Overall, retail lending has been growing over the last two years and was up 30% in 2019, according to the NBU, but its volume remains about a quarter of the size of corporate lending which has been doing less well.

Consumer loans can help finance an economic boom and played a key role in this respect during Russia’s boom years in the noughties. However, in Ukraine the volume of consumer loans has not reached the critical mass needed to start the virtuous circle of spending-profits-investment-pay rises turning.

While corporate lending recovered between the middle of 2016 and 2018, since November 2018 it has fallen off again, pulling the overall volume of new loans made in 2019 down to a mild contraction from UAH847bn in January 2019 to UAH822bn as of this January.

With the overnight central bank rate of 11% (and a real interest rate of a punishingly high c.9%) the cost of capital in Ukraine is still too high for bank credits to be a viable source of investment capital. The NBU has made a series of very deep rate cuts in the last few months and is almost certain to continue this policy in 2020 so corporate loans may improve as the year wears on.

Having said that the government has been trying to support credits, especially to small and medium-sized enterprises (SMEs), as a way of boosting economic growth. Almost 17,000 small and medium-sized businesses signed up for the government's new Credits 5-7-9% before the programme was launched at the start of February. Prime Minister Honcharuk wrote on Facebook: “No exaggeration: Ukrainian small businesses were waiting for this programme. Already before the official launch we received almost 17 thousand preliminary applications.”

NPLs

Part of the reason for the low level of corporate loans is the bankers themselves are also reluctant to lend to companies and complain there are not enough high quality borrowers to lend to and build up their credit portfolios.

Bankers are still shy of dealing with large corporate loans as they are still holding a huge amount of NPLs on their books from the crisis years. Part of the reason that net interest income has been doing well in the last year is that slowly the recoverable of these NPLs are being paid off and that is the main credit business rather than the extending of new loans.

During the crisis years typically rather than write off the loans and book the loss, bankers simply restructured the loans, extending the terms indefinitely until such time as a client was able to re-start making the payments. It seems that Ukraine has reached that point now as NPLs fell to below 50% of all outstanding loans for the first time in years by the end of 2019. NPLs were 48.4% as of January 1, a reduction of 4.5 percentage points compared January a year earlier.

Loan portfolio quality improved across all bank groups, except banks with Russian capital, which have been sanctioned by the NBU and are essentially unable to operate in Ukraine now.

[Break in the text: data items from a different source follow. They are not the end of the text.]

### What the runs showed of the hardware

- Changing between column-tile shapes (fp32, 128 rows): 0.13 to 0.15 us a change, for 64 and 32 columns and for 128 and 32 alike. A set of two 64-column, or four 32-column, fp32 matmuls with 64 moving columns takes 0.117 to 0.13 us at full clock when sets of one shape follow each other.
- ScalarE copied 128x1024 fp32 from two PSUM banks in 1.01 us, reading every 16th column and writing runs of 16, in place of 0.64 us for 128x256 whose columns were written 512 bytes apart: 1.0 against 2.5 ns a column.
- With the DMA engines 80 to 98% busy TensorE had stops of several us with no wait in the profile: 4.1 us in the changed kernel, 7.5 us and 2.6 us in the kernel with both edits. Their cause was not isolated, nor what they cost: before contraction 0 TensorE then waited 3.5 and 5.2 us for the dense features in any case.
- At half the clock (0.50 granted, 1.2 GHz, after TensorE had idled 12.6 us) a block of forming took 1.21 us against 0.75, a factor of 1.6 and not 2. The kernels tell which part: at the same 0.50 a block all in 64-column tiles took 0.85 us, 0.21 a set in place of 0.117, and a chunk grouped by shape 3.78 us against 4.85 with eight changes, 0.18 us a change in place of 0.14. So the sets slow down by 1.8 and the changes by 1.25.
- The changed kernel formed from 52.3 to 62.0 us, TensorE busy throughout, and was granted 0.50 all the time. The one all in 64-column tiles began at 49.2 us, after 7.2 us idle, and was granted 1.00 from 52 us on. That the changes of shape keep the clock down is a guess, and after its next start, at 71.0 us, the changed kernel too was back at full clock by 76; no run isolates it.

The new retail lending seen in 2019 has also helped to improve the quality of loan books as banks are being more careful about who they lend to: in 2019 the share of non-performing retail loans fell by 11.9 pp to 34.1%. At the same time the two major state-owned banks restructured more than UAH30bn ($1.2bn) of laons via the mechanism of voluntary financial restructuring which also improved the quality of the loan book. "Considering these actions, the state-owned banks (save for PrivatBank) reduced the share of NPLs from 55% to 49%," the NBU said in a statement in January. PrivatBank’s NPLs remained the highest in the sector at over 80% as of the end of last year.

Among other factors that improved the credit quality of the sector was efforts by banks with foreign capital to clean up their balance sheets by selling or writing down NPLs on the account of loss allowance. The share of NPLs in foreign group banks (except Russian banks) fell from 23.1% to 16% in 2019.

Finally the strong appreciation of the domestic currency in 2019, which was up some 14%, also helped by reducing the hryvnia equivalent in NPLs denominated in foreign currency, which also remains significant.